Africatalyst calls for IDA-Led Local Currency Loans to Protect Low Income Countries from Exchange Rate Risks in new report
A new report by AfriCatalyst reveals that multilateral development banks (MDBs) could provide an immediate-term solution through sovereign local currency loan offerings to help low-income countries (LICs) address challenges arising from the mismatch between local currency revenues and foreign currency-denominated debt repayments. This mismatch has placed immense pressure on low income countries(LICs), as fluctuating exchange rates intensify the local currency cost of external debt, worsening their debt burdens.
Titled Local currency financing and multilateral development banks: A case for IDA leadership , the report highlights that fluctuating exchange rates significantly increase the local currency value of debt owed to external lenders, placing huge pressure on governments in low-income countries (LICs) that primarily collect revenues in their domestic currencies.
By using Ethiopia as a case study, the analysis demonstrates how this situation worsens the debt burden for low income countries (LICs), which often lack the tools and capacity to manage such risks effectively.
Focusing on the World Bank’s International Development Association (IDA), the report evaluates both the challenges and opportunities of local currency financing as a multilateral initiative. It underscores the need for IDA to take a leadership role in offering local currency loans, thus helping low income countries (LICs) avoid worsening debt positions.
Key Findings
● The accumulation of foreign currency-denominated debt poses a major challenge for low-income countries (LICs), unlike emerging market economies that benefit from well-developed local currency bond markets enabling them to borrow in their own currencies.
● The underdevelopment of local currency bond markets limits short-term options for external actors like MDBs, even though currency hedging solutions could support the growth of local capital markets in LICs.
● Current MDB initiatives to scale up local currency financing primarily focus on non-sovereign (private sector) lending, with limited willingness to take on the risks of expanding local currency loans to governments, despite the risks LICs face from foreign currency-denominated debt.
● As one of the largest multilateral lenders to LICs, IDA is uniquely positioned to lead the transition to local currency lending. Offering sovereign local currency loans on preferential terms could significantly ease debt servicing and enhance financial predictability for LICs.
In light of the growing global calls for MDBs to “develop a practical offer for local currency lending,” especially for public sector projects, the report suggests that IDA is uniquely positioned to lead efforts in this direction.

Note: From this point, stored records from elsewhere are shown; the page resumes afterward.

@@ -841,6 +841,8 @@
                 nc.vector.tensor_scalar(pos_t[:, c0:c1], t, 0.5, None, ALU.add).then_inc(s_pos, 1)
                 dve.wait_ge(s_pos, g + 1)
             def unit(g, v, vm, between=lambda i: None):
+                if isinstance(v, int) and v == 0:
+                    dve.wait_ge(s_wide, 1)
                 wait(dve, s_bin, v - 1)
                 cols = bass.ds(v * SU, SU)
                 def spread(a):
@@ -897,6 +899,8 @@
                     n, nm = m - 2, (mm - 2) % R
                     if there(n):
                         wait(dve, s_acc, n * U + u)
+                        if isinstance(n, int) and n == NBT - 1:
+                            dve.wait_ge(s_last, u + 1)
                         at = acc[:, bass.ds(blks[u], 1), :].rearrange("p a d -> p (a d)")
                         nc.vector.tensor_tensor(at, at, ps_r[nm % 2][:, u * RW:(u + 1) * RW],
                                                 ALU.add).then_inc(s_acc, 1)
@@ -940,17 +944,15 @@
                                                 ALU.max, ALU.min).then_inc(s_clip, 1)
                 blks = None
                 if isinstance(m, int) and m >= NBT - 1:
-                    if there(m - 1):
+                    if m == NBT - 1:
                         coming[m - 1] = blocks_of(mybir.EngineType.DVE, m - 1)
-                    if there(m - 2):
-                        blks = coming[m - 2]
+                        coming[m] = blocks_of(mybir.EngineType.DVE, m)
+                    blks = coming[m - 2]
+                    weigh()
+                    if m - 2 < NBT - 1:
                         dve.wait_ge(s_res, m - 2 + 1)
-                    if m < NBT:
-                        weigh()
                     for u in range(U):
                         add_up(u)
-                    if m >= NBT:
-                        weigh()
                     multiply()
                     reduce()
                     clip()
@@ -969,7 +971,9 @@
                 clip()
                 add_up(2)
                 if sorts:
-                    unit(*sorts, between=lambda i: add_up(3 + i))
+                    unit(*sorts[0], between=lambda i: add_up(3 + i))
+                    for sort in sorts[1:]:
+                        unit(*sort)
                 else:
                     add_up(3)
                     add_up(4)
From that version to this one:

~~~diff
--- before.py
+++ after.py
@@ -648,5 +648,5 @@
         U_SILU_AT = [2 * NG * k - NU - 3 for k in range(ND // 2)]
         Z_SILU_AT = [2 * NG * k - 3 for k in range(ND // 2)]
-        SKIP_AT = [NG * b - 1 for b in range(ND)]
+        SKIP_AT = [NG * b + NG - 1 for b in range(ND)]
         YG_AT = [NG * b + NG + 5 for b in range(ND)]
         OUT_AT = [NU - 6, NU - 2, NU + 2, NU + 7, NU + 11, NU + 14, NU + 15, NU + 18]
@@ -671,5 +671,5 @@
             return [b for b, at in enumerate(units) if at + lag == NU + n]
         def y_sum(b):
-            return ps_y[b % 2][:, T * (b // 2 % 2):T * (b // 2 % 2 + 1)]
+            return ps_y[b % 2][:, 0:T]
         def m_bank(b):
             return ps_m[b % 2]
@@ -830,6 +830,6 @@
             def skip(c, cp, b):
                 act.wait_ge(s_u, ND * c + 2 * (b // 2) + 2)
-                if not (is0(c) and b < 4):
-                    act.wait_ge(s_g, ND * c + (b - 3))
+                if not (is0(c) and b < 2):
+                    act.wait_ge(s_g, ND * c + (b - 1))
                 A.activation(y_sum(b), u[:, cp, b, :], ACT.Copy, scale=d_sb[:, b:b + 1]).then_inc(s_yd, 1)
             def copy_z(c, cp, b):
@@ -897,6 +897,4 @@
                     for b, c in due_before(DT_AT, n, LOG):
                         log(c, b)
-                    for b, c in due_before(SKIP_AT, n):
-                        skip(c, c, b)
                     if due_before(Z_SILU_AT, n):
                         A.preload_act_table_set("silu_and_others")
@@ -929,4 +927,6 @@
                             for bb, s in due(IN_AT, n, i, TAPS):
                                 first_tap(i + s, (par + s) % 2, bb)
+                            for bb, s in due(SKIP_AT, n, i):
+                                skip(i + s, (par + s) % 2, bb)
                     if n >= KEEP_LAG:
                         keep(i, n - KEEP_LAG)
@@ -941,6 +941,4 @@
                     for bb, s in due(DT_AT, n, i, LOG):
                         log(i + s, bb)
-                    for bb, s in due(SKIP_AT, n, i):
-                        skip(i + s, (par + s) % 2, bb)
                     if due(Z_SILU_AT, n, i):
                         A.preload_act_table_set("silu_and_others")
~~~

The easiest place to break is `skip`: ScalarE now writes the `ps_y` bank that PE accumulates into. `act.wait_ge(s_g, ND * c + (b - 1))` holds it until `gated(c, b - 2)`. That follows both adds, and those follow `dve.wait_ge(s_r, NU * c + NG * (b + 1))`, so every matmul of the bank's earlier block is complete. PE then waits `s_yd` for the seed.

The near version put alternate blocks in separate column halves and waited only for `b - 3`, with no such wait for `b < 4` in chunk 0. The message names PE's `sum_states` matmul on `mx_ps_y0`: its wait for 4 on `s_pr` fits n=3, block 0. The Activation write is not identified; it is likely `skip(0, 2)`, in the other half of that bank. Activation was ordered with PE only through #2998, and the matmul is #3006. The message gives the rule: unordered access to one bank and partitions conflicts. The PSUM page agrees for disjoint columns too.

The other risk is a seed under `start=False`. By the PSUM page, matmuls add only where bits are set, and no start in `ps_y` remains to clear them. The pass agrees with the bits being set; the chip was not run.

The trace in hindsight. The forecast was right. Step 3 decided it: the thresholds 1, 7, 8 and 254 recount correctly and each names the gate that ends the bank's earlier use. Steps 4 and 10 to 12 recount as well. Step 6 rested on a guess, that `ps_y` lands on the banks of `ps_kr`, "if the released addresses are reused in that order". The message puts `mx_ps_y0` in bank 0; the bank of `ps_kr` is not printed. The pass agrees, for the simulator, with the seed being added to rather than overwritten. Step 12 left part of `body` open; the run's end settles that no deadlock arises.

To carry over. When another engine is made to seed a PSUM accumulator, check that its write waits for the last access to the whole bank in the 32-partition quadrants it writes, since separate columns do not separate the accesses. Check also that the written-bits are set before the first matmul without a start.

As one of the largest multilateral lenders to LICs, IDA’s involvement in sovereign local currency loans could provide a more predictable and manageable approach to debt servicing for these countries. It emphasizes the importance of LIC governments creating regulatory conditions conducive to asset-liability management, enabling MDBs to scale up their efforts.
The paper also argues that MDBs should shift their lending portfolios to incorporate more local currency loans, recognizing the risks involved but also proposing ways to mitigate them, including project-specific loans, liquidity pools, and cross-currency swaps.
“MDBs should shift their portfolios towards more local currency loans, while acknowledging the risks this entails. Potential avenues for mitigating these risks include offering loans on a project-by-project basis, creating liquidity pools, and engaging in cross-currency swaps. The public policy mandate to support LICs’ development aspirations should compel MDBs to assume more of the currency risk, as these countries already have limited capacity to manage it” the report outlines
“We need to reduce Africa’s reliance on foreign currency debt, as it exposes many countries to significant risks, such as exchange rate volatility,” Jean-Claude Tchatchouang, Senior Advisor at AfriCatalyst remarked.
AfriCatalyst CEO Daouda Sembene echoed this sentiment, highlighting IDA’s critical role. “This report highlights the critical role IDA could and should play in mitigating foreign exchange risks for eligible borrowers,” he stated.
About Africatalyst
AfriCatalyst is an independent, global development advisory firm that strives to build partnerships between global and local actors to promote innovative, evidence-based solutions to Africa’s development challenges.